Внутренний мир героев «Миргорода» или «Мертвых душ» раскрывается во всем – в их образе мышления, в их отношении к людям и к самим себе, в их внешнем портрете и, разумеется, также в языке. Гоголь всегда тонко и точно использует речевой материал персонажа в качестве средства его социальной и психологической характеристики. Белинский первым обратил внимание на то, что Гоголь «заставляет говорить своих героев сообразно с их характерами». Эта особенность гоголевской прозы приводила в восторг самых вдумчивых и взыскательных русских писателей.

Даже Лев Толстой, которому многое в художественной системе Гоголя не нравилось, приходил в восторг от того, как искусно и натурально гоголевские персонажи разговаривают: «Замечательно, что когда он описывает что-нибудь, выходит плохо, а как только действующие лица начнут говорить – хорошо».[203] Речь гоголевских персонажей – неотъемлемая грань их характера, их духовного склада.

Едва ли не самый наглядный тому пример – Чичиков.

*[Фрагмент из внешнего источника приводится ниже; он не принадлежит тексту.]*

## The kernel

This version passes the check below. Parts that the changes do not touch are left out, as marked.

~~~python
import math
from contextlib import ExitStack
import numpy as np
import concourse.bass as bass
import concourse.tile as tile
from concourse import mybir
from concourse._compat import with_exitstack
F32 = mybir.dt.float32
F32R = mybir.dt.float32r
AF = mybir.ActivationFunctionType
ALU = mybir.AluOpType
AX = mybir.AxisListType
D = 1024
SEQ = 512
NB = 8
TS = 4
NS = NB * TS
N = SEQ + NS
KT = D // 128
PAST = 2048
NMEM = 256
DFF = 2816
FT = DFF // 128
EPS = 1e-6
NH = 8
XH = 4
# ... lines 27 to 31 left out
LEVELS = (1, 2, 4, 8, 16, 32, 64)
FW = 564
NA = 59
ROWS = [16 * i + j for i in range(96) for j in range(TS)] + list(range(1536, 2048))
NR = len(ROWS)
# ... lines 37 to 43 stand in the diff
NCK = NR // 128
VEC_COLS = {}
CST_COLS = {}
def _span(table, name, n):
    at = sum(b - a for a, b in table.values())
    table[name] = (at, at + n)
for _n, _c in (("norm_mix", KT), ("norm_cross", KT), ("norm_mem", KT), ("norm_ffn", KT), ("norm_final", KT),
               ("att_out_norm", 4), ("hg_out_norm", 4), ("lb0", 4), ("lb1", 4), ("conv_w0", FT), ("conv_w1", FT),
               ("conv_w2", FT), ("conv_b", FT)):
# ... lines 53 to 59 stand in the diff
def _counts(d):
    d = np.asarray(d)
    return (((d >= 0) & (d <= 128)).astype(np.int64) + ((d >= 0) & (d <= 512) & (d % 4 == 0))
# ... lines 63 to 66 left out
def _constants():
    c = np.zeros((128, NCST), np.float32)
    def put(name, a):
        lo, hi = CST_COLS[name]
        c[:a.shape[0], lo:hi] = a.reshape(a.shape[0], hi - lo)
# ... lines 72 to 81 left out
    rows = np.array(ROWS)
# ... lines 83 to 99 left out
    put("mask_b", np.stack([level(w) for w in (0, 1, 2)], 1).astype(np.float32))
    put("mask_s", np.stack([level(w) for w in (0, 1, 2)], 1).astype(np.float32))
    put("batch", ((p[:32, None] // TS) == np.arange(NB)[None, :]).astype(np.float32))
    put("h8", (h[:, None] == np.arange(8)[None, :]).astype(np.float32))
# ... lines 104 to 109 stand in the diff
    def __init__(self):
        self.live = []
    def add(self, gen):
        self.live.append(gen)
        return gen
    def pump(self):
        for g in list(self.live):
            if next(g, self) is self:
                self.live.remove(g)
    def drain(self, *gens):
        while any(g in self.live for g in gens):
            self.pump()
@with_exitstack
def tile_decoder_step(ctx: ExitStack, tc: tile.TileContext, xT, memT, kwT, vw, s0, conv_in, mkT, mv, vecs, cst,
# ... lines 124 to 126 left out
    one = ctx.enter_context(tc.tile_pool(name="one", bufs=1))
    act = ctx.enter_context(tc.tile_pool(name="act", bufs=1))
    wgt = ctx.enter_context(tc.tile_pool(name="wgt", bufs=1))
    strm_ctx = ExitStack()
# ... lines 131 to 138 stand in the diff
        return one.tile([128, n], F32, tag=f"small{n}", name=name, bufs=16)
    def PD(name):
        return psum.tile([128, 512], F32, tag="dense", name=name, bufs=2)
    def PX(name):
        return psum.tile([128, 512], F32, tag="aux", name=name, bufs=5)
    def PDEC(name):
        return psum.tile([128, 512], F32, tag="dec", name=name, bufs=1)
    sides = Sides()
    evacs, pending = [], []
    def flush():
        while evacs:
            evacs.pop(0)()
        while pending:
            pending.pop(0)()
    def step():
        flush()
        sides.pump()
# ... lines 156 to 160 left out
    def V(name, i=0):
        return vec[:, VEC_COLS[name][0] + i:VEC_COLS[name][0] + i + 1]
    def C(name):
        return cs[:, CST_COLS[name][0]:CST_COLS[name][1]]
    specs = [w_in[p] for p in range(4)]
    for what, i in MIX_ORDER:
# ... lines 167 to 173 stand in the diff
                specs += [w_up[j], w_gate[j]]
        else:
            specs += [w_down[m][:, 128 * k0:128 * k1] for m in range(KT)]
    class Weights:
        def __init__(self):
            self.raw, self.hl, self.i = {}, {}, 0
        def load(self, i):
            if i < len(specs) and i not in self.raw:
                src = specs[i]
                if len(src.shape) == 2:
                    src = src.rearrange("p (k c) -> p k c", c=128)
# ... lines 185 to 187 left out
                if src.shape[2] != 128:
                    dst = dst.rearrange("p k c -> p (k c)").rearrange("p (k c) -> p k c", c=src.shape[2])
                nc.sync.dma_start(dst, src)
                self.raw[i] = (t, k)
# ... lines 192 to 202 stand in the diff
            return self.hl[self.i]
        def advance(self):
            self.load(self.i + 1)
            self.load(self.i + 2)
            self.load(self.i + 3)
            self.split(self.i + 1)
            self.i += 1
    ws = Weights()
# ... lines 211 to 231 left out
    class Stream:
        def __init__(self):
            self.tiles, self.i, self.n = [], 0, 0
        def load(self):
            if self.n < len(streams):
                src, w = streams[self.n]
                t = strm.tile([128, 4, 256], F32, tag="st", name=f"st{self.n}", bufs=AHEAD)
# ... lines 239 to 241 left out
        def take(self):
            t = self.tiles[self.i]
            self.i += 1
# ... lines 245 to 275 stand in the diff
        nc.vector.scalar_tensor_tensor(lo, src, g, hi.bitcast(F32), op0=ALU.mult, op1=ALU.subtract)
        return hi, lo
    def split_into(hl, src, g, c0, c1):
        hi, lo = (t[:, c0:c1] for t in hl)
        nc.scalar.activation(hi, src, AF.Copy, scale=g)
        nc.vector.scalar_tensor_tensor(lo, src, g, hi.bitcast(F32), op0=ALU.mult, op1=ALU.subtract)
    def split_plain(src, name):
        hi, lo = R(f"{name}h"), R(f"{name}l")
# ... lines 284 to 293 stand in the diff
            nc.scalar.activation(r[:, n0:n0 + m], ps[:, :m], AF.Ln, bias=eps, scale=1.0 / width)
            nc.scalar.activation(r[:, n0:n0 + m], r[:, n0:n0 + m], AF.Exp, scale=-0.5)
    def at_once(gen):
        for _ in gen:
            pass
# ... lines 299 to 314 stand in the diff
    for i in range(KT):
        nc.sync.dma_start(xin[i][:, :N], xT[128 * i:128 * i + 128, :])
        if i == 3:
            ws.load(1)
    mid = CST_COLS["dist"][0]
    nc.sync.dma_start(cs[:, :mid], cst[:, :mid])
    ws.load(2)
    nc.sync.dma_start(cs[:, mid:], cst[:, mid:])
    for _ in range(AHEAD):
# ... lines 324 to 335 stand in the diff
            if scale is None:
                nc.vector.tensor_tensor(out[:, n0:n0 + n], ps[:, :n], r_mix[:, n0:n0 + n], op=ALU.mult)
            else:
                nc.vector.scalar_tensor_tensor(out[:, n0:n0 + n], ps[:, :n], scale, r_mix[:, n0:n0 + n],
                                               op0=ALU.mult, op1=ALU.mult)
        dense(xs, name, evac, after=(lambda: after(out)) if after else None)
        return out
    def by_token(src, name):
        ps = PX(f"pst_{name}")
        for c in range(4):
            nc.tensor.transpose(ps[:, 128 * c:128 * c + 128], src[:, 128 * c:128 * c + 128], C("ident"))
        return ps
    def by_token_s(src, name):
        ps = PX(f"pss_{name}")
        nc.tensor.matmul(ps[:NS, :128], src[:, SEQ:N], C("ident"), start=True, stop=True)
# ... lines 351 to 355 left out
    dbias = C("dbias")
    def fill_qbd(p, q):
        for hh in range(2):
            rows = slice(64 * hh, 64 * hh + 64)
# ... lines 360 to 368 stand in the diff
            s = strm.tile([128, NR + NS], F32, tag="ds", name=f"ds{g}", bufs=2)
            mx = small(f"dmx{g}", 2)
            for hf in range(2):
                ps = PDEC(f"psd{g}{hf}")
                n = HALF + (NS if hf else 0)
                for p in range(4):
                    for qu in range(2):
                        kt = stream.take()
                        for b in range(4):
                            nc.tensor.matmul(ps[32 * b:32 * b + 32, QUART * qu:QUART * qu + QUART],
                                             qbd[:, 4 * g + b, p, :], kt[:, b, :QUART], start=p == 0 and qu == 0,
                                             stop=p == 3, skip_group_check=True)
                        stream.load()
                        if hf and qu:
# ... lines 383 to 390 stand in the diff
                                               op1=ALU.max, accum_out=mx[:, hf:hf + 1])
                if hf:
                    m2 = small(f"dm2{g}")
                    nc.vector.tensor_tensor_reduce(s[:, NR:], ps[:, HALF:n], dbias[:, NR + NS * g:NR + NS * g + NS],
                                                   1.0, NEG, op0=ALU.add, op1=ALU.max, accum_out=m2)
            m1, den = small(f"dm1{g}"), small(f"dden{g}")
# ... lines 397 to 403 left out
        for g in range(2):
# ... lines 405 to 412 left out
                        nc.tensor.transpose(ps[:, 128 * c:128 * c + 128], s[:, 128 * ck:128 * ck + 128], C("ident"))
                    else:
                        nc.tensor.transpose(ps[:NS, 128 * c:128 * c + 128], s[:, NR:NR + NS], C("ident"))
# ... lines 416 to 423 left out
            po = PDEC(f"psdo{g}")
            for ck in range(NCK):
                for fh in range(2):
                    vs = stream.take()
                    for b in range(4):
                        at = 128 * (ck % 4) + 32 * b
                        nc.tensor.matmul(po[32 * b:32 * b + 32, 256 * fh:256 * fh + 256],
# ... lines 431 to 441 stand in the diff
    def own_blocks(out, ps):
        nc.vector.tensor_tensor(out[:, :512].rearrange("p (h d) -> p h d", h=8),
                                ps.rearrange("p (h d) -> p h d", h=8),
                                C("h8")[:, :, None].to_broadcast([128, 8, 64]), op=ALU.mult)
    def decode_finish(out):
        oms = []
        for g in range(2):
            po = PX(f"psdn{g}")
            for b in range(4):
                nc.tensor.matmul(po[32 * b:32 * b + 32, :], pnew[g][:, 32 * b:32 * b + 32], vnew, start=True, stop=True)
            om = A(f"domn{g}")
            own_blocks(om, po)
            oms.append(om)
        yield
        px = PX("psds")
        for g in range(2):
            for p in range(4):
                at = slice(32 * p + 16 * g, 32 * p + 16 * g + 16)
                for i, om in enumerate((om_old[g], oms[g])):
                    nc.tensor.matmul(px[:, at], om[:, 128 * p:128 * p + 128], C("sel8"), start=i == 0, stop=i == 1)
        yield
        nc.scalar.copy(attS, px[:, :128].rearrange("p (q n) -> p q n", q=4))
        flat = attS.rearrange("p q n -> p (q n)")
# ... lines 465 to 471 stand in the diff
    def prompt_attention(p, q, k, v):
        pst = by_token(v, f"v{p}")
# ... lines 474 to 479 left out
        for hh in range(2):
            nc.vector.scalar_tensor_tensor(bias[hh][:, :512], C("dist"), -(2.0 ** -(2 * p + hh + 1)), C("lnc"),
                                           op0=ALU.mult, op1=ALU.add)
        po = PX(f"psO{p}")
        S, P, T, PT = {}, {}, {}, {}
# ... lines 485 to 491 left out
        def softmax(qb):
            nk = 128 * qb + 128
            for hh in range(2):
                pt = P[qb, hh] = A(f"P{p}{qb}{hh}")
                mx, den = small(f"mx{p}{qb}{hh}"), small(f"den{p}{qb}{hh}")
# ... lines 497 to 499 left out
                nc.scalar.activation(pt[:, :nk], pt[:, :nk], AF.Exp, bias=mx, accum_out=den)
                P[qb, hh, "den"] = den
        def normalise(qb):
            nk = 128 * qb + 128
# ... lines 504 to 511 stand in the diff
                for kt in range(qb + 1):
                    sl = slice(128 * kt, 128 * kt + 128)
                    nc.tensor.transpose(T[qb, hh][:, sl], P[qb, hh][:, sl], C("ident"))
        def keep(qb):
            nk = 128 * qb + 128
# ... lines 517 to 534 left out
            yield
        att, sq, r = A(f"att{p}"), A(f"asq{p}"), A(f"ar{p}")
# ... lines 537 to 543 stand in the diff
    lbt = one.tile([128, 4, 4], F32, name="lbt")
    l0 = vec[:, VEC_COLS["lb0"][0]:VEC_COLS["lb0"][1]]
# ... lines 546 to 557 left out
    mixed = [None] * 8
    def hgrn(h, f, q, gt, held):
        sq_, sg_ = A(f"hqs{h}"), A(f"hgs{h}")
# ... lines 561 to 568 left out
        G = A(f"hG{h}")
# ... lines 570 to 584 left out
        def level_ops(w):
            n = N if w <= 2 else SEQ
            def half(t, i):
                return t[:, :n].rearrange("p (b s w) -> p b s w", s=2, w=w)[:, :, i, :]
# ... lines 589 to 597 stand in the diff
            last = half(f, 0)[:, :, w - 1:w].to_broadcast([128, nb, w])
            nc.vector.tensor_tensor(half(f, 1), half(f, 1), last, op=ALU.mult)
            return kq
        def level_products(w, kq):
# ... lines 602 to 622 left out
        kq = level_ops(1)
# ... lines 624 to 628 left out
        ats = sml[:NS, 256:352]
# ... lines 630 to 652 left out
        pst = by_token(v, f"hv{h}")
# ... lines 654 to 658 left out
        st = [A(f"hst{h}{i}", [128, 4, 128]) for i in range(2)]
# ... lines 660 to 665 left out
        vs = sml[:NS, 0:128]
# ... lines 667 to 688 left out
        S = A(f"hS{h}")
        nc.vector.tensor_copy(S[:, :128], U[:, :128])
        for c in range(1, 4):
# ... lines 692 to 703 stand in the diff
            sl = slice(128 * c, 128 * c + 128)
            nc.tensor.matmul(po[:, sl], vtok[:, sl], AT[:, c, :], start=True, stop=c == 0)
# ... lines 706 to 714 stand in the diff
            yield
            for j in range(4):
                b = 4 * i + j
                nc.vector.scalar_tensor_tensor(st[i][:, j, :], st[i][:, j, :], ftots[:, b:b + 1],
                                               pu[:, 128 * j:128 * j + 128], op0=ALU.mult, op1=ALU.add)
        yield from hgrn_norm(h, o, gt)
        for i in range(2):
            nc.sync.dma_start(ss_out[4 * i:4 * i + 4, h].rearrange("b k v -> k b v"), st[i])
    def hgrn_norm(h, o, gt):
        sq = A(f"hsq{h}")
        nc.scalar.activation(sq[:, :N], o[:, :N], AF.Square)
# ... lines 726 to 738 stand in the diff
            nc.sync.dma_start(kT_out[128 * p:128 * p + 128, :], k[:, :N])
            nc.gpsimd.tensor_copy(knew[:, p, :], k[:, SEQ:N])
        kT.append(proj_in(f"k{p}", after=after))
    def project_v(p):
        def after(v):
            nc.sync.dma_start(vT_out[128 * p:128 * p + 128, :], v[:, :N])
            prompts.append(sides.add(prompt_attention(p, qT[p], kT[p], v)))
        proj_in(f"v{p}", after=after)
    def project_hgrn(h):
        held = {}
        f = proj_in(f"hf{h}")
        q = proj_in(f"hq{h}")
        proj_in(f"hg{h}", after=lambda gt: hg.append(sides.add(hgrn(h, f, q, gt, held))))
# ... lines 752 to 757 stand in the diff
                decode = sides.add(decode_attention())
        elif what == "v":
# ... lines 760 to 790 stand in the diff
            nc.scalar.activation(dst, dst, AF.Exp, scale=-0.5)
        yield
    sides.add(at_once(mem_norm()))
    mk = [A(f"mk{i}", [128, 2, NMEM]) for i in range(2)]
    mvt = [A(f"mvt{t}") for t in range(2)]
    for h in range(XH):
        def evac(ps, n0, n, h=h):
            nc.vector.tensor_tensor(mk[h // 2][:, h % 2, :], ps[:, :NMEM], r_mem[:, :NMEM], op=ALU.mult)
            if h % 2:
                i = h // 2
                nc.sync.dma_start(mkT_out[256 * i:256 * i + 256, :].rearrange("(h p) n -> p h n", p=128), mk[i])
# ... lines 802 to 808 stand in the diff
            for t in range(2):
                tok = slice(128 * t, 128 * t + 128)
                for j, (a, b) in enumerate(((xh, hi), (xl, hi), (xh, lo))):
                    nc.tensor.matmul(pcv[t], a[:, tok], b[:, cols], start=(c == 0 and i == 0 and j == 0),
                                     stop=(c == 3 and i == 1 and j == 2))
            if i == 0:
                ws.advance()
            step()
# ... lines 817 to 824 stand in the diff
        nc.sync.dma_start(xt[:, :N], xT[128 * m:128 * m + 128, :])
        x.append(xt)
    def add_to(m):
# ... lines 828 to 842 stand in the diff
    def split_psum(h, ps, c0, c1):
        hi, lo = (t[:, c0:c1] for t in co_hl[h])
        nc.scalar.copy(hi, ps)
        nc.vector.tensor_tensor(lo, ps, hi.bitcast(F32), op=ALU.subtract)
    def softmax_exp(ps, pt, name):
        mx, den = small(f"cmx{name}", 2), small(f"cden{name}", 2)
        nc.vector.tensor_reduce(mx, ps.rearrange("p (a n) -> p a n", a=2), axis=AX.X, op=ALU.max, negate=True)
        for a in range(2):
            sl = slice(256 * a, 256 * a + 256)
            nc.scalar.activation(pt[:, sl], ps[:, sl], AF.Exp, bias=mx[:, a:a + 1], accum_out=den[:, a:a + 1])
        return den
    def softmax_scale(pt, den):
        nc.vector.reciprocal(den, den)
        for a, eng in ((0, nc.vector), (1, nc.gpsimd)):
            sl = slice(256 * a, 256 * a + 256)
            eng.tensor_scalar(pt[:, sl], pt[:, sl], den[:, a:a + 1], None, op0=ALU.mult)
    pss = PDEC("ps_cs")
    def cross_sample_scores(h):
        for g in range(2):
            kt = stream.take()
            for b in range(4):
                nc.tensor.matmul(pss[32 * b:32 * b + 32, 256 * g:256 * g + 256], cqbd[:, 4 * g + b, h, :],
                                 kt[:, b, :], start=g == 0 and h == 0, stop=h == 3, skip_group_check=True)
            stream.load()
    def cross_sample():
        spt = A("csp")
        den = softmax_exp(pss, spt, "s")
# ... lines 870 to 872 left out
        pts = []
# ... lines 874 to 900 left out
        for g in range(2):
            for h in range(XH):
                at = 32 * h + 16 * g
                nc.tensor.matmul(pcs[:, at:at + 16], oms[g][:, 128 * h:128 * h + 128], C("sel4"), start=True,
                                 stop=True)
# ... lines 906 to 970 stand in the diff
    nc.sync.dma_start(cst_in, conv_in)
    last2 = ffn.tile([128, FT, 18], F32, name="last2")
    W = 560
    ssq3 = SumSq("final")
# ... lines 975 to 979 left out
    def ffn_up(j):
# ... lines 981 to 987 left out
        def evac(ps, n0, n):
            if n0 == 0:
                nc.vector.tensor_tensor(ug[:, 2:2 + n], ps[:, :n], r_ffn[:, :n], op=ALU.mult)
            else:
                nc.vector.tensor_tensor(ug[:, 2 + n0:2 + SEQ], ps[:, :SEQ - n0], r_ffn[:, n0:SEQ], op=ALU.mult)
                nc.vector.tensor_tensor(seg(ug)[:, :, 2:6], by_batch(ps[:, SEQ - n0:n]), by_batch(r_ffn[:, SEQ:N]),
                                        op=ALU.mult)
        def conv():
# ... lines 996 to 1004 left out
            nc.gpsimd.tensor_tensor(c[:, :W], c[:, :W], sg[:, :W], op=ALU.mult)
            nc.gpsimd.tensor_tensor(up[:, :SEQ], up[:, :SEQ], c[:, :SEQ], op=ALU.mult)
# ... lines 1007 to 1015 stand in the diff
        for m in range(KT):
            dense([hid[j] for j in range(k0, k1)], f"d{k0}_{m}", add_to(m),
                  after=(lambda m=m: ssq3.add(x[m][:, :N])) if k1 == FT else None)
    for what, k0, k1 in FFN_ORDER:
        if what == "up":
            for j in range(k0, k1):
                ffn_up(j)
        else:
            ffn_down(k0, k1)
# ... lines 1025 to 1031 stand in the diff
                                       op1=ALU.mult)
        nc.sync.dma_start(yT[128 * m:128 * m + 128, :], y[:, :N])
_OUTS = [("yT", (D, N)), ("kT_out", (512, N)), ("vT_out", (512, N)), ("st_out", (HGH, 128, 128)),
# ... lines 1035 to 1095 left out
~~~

Его речевая «партитура» поразительна по своему разнообразию.

Деловитость и приятность в обхождении помогали Чичикову завязывать отношения с нужными людьми и добиваться их расположения. Он великолепно умел ориентироваться в любой обстановке, «во всем как-то умел найтиться». При этом в каждой ситуации Чичиков ведет себя по-разному. Он гибок и изворотлив. Смотря по обстоятельствам изменяется характер и тон его разговора: в одном случае он сентиментален и льстив, в другом – почтителен и угодлив, в третьем – сдержан и деловит, в четвертом – развязен и груб и т. д. Соответственно меняется и речь Чичикова. В каждой ситуации он предстает в новой маске. И всякий раз ей соответствует какая-нибудь стилистическая примета его языка.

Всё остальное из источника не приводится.